• Provided information:

=== Begin Enclosure ===

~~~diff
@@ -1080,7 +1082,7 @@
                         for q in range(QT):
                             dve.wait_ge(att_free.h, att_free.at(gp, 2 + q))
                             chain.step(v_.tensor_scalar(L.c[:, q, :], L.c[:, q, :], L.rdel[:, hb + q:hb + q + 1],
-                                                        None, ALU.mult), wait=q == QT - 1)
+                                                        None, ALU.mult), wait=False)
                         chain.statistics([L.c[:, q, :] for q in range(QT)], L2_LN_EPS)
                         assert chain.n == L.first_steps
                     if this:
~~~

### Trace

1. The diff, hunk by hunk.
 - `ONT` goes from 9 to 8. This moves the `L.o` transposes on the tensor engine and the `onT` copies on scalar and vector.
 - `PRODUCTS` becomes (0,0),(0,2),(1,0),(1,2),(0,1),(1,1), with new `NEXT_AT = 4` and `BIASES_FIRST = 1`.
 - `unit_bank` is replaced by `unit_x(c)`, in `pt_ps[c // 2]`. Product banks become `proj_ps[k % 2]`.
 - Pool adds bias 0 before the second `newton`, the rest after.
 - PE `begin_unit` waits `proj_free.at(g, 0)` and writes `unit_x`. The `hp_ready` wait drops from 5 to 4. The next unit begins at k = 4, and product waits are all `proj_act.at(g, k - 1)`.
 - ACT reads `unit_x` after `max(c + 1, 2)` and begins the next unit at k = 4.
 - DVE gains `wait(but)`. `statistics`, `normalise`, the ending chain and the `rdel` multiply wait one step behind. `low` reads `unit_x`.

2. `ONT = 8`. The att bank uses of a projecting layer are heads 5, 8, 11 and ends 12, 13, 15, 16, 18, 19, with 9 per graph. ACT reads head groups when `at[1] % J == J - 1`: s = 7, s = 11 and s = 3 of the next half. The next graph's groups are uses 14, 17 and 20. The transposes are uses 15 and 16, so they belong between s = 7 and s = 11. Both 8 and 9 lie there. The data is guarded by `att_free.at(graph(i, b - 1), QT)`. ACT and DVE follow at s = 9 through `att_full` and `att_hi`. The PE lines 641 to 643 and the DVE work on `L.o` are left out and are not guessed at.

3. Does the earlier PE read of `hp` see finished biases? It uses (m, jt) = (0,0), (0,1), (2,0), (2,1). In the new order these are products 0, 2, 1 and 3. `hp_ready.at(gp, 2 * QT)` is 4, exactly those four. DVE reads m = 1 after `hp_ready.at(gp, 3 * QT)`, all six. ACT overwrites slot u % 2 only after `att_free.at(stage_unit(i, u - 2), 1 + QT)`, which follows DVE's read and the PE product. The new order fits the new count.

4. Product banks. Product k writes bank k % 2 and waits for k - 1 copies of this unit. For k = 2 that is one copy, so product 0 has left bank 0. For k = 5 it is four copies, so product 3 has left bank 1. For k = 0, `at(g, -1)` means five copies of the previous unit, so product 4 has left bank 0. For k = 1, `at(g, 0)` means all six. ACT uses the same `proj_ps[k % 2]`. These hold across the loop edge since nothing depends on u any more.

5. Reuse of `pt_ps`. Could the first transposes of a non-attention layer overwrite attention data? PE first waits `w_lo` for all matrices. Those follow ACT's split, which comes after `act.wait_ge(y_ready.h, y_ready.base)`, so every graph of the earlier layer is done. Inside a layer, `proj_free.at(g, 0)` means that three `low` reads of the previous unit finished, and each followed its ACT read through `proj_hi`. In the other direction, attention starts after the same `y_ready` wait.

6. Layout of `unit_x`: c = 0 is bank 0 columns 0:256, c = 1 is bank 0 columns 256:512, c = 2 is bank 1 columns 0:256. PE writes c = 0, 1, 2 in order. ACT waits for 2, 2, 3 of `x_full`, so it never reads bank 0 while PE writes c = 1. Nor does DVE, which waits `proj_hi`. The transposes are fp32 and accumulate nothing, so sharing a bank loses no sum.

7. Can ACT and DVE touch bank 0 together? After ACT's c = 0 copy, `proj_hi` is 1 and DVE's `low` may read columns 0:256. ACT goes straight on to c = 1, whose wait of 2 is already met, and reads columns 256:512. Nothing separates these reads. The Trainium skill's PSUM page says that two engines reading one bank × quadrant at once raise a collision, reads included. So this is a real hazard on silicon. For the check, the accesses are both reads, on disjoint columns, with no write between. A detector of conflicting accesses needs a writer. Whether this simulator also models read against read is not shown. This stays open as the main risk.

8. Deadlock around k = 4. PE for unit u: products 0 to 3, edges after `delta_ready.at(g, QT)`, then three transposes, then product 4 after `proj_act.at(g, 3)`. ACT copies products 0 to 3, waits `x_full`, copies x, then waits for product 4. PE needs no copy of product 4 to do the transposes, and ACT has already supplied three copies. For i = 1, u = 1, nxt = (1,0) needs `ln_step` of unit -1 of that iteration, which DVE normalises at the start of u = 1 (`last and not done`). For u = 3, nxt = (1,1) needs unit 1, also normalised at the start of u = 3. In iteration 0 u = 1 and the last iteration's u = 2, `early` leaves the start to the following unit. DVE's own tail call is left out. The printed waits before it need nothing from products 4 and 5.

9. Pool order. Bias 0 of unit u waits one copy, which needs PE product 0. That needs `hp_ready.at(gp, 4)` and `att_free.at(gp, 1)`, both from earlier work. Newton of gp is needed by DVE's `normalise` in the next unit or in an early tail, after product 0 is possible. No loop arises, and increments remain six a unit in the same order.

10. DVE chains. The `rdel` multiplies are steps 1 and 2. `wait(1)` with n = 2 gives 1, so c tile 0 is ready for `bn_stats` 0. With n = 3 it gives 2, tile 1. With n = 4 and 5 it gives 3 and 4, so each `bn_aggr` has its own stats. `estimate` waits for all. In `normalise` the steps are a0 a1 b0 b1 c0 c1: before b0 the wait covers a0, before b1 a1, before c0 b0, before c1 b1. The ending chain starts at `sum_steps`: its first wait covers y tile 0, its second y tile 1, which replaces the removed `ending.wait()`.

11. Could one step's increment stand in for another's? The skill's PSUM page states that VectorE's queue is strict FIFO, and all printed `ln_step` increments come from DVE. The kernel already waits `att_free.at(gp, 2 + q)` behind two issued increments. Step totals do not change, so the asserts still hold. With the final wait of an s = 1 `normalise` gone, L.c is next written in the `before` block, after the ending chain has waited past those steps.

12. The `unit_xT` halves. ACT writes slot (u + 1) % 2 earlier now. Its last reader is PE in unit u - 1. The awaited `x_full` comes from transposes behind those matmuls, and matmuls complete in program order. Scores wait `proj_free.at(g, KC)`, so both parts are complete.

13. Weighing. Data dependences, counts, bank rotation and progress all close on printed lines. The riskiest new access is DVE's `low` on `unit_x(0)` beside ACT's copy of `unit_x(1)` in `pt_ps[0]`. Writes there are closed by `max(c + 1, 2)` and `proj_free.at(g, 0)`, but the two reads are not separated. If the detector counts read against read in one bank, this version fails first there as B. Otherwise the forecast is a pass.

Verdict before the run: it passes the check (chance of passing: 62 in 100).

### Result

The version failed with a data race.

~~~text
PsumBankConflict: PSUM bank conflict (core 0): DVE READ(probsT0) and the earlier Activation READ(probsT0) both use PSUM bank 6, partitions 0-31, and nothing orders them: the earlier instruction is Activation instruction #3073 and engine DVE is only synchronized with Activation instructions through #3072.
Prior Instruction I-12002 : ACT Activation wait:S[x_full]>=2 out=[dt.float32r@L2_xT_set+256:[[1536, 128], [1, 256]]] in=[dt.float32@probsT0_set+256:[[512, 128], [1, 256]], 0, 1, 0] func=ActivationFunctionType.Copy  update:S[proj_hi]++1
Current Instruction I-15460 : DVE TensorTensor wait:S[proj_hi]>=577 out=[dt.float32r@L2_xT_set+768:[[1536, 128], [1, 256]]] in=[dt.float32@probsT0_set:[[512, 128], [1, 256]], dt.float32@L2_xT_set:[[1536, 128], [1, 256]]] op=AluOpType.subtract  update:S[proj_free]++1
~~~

=== End Enclosure ===

• Aim of the exercise:
Look for the line that contains "Prior Instruction I-12002" in the entries above. Set it down, along with all later lines, exactly as written.

• Task result:
Prior Instruction I-12002 : ACT Activation wait:S[x_full]>=2 out=[dt.float32r@L2_xT_set+256:[[1536, 128], [1, 256]]] in=[dt.float32@probsT0_set+256:[[512, 128], [1, 256]], 0, 1, 0] func=ActivationFunctionType.Copy  update:S[proj_hi]++1
Current Instruction I-15460 : DVE TensorTensor wait:S[proj_hi]>=577 out=[dt.float32r@L2_xT_set+768:[[1536, 128], [1, 256]]] in=[dt.float32@probsT0_set:[[512, 128], [1, 256]], dt.float32@L2_xT_set:[[1536, 128], [1, 256]]] op=AluOpType.subtract  update:S[proj_free]++1
~~~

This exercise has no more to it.